Sunu Wahyu Trijati
- Country (sports): Indonesia
- Born: 26 April 1987 (age 39) Jakarta, Indonesia
- Plays: Right-handed

Singles
- Career record: 3–8 (Davis Cup)
- Highest ranking: No. 916 (12 Dec 2005)

Doubles
- Career record: 4–2 (Davis Cup)
- Highest ranking: No. 902 (1 May 2017)

Medal record
Men's tennis
Representing Indonesia
Southeast Asian Games
| Silver medal – second place | 2005 Manila | Team |
| Silver medal – second place | 2015 Singapore | Team |
| Bronze medal – third place | 2005 Manila | Doubles |
| Bronze medal – third place | 2009 Vientiane | Team |
| Bronze medal – third place | 2015 Singapore | Mixed doubles |
Islamic Solidarity Games
| Bronze medal – third place | 2005 Mecca | Team |
Universiade
| Bronze medal – third place | 2007 Bangkok | Doubles |
Men's soft tennis
Representing Indonesia
Asian Games
| Bronze medal – third place | 2022 Hangzhou | Team |
Southeast Asian Games
| Gold medal – first place | 2023 Cambodia | Team |
| Bronze medal – third place | 2019 Philippines | Team |

= Sunu Wahyu Trijati =

Indonesian tennis player

Sunu Wahyu Trijati (born 26 April 1987) is an Indonesian professional tennis player.

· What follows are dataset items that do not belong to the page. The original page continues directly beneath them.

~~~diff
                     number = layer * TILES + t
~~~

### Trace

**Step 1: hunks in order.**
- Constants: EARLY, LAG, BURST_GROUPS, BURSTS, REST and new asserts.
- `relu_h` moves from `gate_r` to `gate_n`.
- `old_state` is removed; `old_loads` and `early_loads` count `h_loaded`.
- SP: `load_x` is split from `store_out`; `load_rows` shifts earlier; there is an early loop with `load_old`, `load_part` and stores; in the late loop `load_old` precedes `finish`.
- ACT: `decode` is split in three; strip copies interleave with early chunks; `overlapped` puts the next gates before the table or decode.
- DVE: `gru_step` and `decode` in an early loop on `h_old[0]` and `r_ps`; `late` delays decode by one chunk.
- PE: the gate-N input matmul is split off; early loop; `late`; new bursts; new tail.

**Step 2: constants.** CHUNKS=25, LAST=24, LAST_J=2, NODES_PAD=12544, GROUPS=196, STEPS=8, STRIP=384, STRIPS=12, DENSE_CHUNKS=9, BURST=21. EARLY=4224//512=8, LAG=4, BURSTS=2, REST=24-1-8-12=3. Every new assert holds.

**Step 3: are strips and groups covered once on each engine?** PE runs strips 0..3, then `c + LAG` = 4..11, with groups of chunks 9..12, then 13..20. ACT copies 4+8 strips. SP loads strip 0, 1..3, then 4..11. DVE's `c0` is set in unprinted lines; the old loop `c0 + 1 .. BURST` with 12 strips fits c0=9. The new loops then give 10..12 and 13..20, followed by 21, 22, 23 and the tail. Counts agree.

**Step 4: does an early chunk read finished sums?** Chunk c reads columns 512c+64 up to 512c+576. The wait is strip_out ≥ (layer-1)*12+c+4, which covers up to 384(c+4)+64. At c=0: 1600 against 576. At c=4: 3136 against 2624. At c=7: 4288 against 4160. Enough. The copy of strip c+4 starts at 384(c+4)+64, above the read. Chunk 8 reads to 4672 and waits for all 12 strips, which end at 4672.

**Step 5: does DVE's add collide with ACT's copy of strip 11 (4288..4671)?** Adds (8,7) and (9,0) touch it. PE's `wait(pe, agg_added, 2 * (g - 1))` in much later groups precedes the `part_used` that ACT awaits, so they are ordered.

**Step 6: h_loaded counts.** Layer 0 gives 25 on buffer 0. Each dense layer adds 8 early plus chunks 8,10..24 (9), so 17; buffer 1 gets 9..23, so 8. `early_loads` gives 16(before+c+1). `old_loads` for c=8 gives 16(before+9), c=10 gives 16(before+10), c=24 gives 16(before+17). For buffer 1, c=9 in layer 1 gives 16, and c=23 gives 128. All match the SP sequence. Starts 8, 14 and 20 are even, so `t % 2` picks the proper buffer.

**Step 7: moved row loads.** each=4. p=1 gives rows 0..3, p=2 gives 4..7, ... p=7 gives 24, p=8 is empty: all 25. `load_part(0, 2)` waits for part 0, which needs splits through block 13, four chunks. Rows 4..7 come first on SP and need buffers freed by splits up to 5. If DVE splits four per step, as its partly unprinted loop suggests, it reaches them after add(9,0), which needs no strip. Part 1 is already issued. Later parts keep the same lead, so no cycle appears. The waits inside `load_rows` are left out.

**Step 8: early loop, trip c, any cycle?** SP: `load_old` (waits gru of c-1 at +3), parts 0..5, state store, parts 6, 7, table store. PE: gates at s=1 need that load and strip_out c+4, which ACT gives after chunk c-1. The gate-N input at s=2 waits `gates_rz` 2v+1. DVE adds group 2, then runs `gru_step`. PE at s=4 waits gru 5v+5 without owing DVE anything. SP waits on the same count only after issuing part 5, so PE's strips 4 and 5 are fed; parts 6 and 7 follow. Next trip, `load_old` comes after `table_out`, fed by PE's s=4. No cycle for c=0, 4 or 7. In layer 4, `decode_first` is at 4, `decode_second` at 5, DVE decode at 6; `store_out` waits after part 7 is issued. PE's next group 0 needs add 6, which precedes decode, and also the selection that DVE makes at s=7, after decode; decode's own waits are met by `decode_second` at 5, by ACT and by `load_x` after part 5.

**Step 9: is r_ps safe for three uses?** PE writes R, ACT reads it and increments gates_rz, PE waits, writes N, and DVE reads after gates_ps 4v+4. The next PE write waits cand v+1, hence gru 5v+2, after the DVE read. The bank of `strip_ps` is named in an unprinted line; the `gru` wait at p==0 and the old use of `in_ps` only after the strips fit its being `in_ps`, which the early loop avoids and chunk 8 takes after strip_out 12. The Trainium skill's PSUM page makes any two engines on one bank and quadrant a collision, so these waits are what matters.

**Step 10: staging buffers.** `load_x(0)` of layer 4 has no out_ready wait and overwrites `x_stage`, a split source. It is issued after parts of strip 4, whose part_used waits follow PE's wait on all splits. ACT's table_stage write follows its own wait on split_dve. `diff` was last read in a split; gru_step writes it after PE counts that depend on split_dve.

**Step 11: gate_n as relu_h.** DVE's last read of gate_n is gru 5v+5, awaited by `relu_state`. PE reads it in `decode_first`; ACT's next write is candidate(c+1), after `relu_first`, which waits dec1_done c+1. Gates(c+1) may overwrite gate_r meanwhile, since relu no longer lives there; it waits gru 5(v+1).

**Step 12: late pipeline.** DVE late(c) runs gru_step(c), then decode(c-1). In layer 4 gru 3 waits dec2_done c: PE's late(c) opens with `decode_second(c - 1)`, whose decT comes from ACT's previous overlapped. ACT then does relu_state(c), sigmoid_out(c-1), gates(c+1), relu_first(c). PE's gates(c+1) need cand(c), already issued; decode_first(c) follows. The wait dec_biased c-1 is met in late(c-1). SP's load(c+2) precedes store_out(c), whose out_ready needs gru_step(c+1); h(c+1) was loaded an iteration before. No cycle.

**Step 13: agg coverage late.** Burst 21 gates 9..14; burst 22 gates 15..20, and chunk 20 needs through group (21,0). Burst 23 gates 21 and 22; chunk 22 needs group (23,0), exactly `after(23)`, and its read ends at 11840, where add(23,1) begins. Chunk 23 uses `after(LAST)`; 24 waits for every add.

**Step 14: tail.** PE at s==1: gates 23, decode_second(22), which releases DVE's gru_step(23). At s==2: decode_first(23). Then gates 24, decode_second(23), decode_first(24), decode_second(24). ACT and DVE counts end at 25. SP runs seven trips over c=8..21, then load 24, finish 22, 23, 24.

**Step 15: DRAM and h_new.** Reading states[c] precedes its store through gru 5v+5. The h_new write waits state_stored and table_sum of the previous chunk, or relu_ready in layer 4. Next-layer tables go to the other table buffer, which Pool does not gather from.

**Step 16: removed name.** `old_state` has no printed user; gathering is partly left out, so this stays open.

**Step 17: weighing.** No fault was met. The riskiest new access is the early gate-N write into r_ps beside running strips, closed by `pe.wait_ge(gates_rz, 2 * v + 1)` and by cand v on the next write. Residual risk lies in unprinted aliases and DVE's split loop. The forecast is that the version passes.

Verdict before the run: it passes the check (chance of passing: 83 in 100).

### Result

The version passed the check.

Trijati, a native of Jakarta, made his Davis Cup debut for Indonesia in 2005. He has featured in a total of 13 ties, the last in 2017, for three singles and four doubles wins.

A regular participant in the Southeast Asian Games, Trijati has won five medals in tennis and in 2019 won a further medal as a member of Indonesia's soft tennis team.